* [Problem statement]: Using the records below, report how many lines include "eviction", and give no more than the number.

* [Records provided]:

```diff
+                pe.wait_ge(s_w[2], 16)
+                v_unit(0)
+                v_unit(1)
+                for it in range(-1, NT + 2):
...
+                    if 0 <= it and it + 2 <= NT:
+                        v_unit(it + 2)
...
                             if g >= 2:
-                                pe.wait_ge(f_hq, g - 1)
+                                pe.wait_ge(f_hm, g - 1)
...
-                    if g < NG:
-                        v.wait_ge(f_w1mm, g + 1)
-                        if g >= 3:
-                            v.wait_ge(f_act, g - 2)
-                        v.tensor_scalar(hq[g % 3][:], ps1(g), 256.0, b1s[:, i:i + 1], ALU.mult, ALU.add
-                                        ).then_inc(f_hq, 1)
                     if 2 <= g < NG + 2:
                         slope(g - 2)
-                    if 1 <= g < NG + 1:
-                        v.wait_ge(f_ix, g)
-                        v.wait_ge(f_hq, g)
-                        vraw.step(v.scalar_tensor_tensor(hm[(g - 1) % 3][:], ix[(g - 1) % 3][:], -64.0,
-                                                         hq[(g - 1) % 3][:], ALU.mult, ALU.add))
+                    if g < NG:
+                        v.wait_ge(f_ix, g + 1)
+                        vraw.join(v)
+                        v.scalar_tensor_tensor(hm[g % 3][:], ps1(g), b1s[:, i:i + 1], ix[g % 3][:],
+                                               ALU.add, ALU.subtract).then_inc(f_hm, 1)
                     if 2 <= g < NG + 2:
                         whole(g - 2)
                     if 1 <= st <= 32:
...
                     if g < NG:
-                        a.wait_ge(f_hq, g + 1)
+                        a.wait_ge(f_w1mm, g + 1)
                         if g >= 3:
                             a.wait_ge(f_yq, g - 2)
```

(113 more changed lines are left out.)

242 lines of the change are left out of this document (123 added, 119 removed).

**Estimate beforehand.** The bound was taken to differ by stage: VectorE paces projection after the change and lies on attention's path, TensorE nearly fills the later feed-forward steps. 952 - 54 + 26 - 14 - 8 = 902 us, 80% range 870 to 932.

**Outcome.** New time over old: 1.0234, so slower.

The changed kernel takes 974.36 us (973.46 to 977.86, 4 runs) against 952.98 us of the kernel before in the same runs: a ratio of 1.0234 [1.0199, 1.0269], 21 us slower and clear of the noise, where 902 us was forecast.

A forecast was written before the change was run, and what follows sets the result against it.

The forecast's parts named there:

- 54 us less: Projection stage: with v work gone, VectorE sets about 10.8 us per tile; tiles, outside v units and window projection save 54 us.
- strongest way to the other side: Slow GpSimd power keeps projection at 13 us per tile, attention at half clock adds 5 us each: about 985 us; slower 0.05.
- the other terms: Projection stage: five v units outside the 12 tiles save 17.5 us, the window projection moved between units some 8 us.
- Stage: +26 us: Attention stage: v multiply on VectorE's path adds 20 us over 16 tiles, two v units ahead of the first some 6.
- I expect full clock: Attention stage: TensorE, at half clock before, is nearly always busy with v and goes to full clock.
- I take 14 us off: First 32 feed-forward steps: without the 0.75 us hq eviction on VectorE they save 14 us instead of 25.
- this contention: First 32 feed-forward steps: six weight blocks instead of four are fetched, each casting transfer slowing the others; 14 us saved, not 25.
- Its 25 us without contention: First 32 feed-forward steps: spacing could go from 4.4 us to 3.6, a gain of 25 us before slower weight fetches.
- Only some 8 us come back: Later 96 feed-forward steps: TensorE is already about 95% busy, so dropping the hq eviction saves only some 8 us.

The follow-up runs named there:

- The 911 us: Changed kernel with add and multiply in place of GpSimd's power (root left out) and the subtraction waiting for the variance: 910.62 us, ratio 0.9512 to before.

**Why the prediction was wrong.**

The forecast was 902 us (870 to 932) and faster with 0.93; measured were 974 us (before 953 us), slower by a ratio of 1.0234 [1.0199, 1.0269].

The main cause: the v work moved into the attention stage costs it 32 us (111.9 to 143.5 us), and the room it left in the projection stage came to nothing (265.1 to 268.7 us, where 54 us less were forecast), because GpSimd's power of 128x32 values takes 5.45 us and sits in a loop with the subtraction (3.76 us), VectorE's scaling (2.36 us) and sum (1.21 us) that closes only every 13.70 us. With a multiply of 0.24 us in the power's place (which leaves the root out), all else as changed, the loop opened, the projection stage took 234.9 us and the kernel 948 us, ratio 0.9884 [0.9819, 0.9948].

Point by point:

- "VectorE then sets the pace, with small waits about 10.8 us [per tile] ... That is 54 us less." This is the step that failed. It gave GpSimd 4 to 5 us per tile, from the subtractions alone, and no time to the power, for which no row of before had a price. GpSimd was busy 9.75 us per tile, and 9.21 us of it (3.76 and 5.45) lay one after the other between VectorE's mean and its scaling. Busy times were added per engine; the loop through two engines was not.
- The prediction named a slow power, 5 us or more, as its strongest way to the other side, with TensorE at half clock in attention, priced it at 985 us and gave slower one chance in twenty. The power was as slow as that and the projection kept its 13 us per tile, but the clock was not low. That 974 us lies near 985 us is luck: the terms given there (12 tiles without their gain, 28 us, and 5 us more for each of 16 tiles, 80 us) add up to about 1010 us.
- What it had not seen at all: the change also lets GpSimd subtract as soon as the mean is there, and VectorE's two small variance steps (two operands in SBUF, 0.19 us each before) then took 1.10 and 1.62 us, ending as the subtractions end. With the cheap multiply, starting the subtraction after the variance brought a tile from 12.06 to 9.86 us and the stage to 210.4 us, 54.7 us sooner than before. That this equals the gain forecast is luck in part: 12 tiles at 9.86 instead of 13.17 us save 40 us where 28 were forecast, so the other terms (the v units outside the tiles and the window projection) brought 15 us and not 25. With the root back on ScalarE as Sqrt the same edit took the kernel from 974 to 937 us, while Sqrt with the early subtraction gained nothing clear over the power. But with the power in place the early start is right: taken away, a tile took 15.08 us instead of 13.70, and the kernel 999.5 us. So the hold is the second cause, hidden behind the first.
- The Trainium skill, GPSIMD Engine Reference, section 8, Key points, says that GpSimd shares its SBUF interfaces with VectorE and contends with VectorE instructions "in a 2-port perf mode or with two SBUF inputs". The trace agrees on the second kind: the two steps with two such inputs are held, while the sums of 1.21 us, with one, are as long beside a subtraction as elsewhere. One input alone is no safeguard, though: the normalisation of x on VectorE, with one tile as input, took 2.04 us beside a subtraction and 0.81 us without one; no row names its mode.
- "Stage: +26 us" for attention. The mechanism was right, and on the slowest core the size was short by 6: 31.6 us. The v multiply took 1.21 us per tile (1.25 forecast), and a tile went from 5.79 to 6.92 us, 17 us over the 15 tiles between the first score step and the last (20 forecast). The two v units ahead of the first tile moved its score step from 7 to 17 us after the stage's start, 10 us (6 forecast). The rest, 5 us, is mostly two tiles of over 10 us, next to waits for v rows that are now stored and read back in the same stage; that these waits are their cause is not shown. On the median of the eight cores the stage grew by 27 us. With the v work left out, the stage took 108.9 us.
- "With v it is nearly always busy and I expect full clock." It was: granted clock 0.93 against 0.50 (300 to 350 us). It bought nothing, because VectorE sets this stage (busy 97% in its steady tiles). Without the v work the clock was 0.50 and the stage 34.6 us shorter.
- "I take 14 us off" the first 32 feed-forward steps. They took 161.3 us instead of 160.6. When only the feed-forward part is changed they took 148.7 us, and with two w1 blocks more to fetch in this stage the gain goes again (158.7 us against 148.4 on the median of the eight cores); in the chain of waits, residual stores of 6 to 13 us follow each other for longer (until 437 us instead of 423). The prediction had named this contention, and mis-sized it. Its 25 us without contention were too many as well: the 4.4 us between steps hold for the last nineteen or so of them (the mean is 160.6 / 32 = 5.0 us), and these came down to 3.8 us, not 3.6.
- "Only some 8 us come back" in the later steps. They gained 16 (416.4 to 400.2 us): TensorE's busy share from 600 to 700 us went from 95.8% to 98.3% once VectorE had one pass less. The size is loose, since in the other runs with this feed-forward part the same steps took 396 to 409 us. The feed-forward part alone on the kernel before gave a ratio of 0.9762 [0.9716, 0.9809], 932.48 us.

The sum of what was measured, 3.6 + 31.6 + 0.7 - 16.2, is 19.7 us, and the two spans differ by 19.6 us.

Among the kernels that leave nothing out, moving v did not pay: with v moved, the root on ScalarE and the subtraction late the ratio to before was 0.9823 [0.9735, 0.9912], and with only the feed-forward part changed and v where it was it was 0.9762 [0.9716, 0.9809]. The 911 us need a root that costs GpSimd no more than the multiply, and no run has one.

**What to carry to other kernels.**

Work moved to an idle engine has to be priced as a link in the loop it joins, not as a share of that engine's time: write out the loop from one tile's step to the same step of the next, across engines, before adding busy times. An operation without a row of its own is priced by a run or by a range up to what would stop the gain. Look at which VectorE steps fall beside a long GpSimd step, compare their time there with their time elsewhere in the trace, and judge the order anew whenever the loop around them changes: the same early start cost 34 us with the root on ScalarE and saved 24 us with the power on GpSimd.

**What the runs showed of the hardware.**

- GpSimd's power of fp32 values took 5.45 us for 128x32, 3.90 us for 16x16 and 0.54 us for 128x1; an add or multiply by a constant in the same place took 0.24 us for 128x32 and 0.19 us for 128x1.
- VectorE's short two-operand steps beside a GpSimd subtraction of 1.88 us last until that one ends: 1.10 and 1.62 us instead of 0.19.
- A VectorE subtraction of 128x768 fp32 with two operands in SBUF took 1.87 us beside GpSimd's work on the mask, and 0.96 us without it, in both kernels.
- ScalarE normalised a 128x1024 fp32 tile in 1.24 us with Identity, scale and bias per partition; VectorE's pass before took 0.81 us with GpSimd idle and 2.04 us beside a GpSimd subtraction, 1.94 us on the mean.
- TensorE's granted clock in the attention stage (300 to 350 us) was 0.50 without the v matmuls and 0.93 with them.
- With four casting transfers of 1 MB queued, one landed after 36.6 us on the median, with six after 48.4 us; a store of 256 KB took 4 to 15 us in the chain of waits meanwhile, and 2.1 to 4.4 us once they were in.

* [Response to the task]: 2